No lançamento de sua pré-candidatura, o tucano já havia sinalizado essa visão. Em tom queixoso, estarreceu-se com o fato de que “nos últimos anos, mais de 100 acordos de livre comércio foram assinados em todo o mundo. São um instrumento poderoso de abertura de mercados.  Pois o Brasil, junto com o Mercosul, assinou apenas um novo acordo (com Israel), que ainda não entrou em vigência!”.

Não interessa ao Brasil, nem ao Mercosul, celebrar acordos de livre comércio no formato proposto pelos países centrais.  Por exemplo: nesta semana, tendo em vista a realização em maio próximo da Cúpula de chefes de estado do Mercosul e da União Européia, foram retomados contatos entre os dois blocos para explorar possibilidades de anuncio do relançamento das negociações comerciais, nas próximas semanas, em Madri. Entretanto, as negociações vêm sendo travadas devido ao fato de que a “a indústria (européia) aumenta as exigências e agora cobra do Mercosul abertura de 100% de seu mercado, e não apenas de 90%, como até então” (Valor, 26/04/10). Os 10% referem-se a uma lista ]de bens protegidos por tarifas em setores estratégicos que necessitem de proteção, algo absolutamente legítimo e largamente praticado pelos países ricos no caminho que os levou ao desenvolvimento.

Mesmo se observarmos pela ótica estritamente comercial, é preciso ter em conta, antes de mais nada, que os países ricos, nomeadamente União Européia e Estados Unidos só aceitam acordos comerciais de tipo assimétrico com os países em desenvolvimento, com uma agenda similar ao que eram as propostas da ALCA.
Os países desenvolvidos (EUA e UE à frente) reproduzem essencialmente tratados assimétricos e desiguais – que lembram, em sua essência, os tratados desiguais que o Brasil assinou no século XIX após sua independência, os quais impediram sua industrialização precoce tal como defendida por José Bonifácio.

Atualmente, os modelos de TLC’s com países ricos envolvem quase que um “contrato de associação” à economia norte-americana ou européia, proibindo, por exemplo, exigência de conteúdo nacional em compras públicas ou determinados incentivos em política industrial – sem tocar é claro, nos escandalosos subsídios à agricultura dos países ricos. No caso europeu, em alguns países, a simples manutenção de uma vaca gera benefícios monetários diretos ao agricultor, enquanto altas taxas são impostas aos produtos agrícolas provenientes dos países em desenvolvimento.

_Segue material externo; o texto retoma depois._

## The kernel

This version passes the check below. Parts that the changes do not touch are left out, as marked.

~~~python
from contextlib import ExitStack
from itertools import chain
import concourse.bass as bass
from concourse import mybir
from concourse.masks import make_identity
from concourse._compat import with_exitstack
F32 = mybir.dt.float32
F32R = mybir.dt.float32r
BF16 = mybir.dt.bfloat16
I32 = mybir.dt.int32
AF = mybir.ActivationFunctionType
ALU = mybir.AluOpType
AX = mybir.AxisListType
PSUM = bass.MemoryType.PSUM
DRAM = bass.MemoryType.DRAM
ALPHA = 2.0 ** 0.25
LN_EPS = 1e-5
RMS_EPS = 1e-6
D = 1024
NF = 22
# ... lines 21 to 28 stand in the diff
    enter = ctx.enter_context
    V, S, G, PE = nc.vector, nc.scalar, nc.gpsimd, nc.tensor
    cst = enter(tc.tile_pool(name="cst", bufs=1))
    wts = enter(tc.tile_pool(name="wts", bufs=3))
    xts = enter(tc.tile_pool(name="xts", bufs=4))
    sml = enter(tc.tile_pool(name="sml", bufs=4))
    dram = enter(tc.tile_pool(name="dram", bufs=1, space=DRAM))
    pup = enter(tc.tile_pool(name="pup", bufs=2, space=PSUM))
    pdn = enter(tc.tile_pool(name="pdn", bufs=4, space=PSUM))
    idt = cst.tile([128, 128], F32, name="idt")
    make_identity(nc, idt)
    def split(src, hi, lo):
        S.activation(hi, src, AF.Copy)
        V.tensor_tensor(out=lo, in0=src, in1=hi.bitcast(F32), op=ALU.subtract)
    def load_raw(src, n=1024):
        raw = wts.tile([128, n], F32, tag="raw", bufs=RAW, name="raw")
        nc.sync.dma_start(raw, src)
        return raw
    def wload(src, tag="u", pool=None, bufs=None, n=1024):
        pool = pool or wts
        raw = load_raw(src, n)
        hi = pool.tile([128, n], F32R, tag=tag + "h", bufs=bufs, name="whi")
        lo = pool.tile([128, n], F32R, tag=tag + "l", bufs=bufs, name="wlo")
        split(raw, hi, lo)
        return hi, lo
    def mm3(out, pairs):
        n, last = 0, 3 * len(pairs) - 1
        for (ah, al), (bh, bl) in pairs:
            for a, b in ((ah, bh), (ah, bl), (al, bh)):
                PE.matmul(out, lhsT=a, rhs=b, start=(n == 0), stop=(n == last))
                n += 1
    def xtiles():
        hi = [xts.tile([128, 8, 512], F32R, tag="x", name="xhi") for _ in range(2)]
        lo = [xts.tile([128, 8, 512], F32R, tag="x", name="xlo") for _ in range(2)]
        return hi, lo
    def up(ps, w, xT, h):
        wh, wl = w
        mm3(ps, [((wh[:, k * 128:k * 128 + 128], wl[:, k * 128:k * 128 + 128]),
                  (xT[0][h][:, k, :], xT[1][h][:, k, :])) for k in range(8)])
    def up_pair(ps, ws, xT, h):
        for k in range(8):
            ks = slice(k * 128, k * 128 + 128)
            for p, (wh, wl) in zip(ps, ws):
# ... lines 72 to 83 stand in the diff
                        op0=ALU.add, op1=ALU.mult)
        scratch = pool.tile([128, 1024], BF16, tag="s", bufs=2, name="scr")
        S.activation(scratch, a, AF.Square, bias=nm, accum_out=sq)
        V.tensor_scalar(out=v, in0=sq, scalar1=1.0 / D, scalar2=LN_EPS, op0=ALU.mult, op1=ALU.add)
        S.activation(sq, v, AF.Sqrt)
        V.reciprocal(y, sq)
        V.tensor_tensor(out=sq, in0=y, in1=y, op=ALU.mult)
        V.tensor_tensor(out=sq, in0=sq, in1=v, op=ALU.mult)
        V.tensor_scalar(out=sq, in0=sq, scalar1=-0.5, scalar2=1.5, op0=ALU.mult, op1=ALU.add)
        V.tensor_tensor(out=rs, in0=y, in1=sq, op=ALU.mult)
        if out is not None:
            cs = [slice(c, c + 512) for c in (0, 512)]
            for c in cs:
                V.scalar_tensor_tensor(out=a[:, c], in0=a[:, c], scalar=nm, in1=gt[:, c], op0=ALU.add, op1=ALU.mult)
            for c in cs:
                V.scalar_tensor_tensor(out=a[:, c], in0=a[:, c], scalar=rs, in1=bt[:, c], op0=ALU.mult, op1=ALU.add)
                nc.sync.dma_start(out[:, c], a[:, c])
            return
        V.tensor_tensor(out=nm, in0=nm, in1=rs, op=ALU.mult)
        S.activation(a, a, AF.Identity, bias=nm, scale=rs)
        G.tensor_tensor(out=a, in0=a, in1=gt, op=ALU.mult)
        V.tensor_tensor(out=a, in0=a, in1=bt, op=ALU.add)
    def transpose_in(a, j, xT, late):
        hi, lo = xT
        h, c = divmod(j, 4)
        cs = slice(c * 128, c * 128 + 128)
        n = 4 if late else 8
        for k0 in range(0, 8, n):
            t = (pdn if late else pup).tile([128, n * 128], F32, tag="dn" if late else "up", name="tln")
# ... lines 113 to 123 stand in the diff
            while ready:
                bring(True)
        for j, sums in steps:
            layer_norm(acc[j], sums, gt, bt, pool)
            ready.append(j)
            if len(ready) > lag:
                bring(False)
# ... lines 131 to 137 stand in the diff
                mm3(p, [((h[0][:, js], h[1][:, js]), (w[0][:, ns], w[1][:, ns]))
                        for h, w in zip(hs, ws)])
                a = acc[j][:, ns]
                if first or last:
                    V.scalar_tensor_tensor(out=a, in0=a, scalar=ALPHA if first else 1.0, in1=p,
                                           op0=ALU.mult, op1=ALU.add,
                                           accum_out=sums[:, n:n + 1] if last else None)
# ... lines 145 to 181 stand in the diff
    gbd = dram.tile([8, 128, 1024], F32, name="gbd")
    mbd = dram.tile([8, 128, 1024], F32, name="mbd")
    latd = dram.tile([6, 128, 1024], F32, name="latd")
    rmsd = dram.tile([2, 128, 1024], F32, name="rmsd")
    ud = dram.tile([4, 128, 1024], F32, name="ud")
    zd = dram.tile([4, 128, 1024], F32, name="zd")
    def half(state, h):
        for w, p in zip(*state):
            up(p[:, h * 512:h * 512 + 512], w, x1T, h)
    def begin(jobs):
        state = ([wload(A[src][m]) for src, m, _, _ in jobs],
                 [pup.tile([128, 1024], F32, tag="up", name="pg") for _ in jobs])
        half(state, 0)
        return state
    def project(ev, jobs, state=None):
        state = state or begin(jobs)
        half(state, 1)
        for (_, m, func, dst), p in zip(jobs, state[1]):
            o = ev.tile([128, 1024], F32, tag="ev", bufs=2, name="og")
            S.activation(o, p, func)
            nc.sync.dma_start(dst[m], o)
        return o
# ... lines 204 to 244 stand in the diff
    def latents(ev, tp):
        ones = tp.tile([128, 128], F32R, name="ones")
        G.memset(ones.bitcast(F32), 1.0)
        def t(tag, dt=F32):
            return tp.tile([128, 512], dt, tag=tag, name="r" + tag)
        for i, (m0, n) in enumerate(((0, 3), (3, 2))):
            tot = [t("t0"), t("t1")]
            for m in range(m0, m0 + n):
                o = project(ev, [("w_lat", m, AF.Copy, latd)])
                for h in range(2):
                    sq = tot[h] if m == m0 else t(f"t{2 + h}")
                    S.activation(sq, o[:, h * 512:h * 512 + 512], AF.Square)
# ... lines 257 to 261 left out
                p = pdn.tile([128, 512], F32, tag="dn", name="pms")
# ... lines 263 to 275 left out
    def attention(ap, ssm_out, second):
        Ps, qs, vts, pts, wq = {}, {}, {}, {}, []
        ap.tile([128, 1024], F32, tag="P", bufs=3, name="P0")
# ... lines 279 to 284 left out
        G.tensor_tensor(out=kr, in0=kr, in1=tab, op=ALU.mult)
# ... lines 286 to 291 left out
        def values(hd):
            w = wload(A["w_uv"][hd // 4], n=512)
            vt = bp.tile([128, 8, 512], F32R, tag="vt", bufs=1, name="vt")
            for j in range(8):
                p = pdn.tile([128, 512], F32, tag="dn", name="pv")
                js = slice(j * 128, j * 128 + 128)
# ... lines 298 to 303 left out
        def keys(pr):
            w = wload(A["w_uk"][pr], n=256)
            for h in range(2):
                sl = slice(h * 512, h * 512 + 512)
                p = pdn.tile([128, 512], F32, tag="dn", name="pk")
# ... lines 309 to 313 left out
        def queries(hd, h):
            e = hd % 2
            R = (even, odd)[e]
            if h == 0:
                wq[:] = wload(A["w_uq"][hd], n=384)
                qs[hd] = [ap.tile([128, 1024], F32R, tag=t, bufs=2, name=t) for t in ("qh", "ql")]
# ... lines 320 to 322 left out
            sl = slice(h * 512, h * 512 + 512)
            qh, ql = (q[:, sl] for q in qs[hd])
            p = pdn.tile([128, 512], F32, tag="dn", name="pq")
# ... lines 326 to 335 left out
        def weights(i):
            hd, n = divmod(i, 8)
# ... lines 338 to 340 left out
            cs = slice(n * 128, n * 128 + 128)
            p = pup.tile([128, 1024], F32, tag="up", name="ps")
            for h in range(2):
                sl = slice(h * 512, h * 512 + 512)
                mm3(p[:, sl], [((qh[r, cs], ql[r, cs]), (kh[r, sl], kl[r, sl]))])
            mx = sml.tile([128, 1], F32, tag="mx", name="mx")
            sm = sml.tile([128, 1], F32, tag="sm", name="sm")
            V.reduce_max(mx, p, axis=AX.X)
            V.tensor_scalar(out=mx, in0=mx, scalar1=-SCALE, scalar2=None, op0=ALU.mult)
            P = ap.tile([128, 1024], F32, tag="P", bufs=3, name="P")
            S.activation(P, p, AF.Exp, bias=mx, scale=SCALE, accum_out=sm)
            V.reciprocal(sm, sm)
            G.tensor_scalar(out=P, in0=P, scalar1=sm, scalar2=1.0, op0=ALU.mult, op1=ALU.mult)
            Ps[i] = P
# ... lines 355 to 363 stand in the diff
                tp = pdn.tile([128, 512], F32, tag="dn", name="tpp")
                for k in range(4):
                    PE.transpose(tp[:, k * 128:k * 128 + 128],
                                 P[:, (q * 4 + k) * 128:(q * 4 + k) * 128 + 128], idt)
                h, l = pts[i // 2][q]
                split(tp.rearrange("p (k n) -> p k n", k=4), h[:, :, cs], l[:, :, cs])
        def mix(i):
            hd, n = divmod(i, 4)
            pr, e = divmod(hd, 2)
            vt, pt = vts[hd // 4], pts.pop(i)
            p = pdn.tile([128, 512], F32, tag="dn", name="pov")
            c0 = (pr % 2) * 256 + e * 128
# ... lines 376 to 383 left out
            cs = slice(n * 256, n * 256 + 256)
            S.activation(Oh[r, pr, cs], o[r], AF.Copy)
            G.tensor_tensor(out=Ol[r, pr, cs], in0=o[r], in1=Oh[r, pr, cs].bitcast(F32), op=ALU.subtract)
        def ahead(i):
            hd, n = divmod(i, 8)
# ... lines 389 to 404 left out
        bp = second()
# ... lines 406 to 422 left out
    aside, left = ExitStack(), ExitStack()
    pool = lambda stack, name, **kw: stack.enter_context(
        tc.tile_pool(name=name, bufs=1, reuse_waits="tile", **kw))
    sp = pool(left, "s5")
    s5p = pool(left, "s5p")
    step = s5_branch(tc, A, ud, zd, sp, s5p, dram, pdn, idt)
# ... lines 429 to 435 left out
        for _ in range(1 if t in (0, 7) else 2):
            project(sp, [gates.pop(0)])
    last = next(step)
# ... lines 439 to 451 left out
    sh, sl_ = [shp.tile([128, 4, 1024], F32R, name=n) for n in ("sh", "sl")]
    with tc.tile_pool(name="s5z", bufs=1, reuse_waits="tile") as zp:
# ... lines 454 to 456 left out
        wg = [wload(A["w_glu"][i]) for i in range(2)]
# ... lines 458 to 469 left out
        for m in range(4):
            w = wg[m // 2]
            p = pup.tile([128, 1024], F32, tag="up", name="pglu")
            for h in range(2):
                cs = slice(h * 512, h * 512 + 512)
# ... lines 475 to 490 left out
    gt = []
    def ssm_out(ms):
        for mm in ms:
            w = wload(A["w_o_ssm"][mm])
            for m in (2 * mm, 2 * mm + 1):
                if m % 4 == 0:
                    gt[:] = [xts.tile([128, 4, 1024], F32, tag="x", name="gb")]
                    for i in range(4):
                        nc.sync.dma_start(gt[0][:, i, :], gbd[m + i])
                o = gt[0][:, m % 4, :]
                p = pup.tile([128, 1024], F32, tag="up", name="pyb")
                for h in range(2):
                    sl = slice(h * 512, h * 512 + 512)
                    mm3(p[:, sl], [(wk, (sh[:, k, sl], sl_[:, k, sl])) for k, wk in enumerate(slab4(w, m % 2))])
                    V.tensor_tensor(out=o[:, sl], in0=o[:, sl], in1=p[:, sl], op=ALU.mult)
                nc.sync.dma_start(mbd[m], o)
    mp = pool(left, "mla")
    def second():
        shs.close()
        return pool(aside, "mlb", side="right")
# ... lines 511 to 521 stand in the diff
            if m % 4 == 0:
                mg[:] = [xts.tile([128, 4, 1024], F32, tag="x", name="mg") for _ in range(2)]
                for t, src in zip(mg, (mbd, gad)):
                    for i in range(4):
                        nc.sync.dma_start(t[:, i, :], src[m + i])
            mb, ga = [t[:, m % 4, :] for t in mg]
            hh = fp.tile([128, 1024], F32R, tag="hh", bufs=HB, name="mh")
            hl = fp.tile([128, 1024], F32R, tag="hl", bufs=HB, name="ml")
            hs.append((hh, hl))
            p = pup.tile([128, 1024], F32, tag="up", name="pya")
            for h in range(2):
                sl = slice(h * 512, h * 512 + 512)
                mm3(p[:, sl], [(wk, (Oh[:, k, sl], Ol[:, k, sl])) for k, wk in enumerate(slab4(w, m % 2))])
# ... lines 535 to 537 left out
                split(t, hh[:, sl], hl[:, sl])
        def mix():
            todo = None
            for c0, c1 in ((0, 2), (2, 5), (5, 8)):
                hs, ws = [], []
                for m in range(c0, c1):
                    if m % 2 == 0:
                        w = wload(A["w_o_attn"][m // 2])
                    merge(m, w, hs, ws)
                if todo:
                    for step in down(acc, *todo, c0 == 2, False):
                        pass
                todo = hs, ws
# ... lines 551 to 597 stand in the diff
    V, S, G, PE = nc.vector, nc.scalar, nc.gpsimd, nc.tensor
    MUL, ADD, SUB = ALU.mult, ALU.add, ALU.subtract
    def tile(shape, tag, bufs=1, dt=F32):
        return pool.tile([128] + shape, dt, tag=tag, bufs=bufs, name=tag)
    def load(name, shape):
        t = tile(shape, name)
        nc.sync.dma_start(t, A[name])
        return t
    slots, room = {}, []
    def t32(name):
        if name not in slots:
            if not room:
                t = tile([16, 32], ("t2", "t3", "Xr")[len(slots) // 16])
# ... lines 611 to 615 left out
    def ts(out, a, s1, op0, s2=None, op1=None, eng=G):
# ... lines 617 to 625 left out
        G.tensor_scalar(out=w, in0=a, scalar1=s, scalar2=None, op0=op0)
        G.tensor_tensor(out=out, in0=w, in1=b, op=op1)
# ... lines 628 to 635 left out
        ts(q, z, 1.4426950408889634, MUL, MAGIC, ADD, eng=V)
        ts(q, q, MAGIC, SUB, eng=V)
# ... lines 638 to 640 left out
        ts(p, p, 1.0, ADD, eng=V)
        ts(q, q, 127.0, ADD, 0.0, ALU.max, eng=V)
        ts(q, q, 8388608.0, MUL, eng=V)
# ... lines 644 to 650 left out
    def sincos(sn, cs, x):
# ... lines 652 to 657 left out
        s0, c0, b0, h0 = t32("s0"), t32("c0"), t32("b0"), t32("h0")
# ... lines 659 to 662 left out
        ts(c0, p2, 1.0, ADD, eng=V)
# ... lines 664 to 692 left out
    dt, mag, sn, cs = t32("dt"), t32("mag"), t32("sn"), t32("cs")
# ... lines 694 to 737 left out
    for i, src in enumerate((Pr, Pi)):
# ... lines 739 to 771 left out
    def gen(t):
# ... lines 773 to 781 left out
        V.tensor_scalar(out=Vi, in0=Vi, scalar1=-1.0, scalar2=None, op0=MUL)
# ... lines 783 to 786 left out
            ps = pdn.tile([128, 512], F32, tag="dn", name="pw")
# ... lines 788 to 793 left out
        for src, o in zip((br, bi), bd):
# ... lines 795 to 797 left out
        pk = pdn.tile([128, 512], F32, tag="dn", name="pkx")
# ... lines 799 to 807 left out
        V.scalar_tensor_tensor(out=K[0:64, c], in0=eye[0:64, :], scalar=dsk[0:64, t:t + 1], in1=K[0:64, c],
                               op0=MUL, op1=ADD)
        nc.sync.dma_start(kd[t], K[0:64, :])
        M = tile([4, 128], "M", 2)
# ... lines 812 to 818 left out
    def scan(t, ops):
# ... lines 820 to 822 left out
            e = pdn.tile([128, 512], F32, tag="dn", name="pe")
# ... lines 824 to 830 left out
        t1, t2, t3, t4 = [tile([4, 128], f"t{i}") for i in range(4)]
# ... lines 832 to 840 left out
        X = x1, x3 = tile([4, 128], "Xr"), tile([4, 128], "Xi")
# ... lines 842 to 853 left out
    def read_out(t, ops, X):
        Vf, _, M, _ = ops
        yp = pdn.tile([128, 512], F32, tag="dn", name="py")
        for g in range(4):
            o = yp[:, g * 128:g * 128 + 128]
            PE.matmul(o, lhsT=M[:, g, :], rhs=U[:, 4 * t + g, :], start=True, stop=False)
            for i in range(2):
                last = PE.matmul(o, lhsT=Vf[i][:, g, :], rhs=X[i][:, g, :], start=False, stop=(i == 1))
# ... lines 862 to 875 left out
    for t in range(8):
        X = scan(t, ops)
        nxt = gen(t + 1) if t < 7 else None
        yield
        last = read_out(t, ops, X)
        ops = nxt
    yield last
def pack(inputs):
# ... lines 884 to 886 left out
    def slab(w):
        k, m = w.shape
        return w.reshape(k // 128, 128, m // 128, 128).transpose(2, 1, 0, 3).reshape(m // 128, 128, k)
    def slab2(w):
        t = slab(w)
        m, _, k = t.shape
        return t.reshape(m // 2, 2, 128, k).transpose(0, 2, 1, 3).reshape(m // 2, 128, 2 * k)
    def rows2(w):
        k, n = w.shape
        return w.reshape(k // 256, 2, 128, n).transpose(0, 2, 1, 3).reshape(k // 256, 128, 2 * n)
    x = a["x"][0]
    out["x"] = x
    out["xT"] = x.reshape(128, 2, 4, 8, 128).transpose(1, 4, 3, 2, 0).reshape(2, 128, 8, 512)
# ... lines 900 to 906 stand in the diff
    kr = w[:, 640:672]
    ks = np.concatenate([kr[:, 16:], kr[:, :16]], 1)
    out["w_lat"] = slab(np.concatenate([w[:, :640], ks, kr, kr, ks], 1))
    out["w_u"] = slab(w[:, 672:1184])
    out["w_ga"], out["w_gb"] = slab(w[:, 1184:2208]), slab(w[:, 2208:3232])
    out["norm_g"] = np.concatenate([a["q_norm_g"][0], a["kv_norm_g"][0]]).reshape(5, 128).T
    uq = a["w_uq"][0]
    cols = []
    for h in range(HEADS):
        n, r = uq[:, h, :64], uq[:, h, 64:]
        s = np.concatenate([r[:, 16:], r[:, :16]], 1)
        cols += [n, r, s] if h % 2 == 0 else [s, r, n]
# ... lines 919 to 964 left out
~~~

O caminho proposto por Serra – “flexibilizar” o Mercosul e privilegiar TLC’s com países centrais –, do ponto de  vista econômico, representa atar nosso destino numa relação de dependência em relação ao bloco dos países ricos, uma vez que impõe pesados constrangimentos à autonomia e a soberania brasileira sobre sua política econômica e industrial. Em síntese, “flexibilizar” o Mercosul atenta fortemente contra o interesse nacional.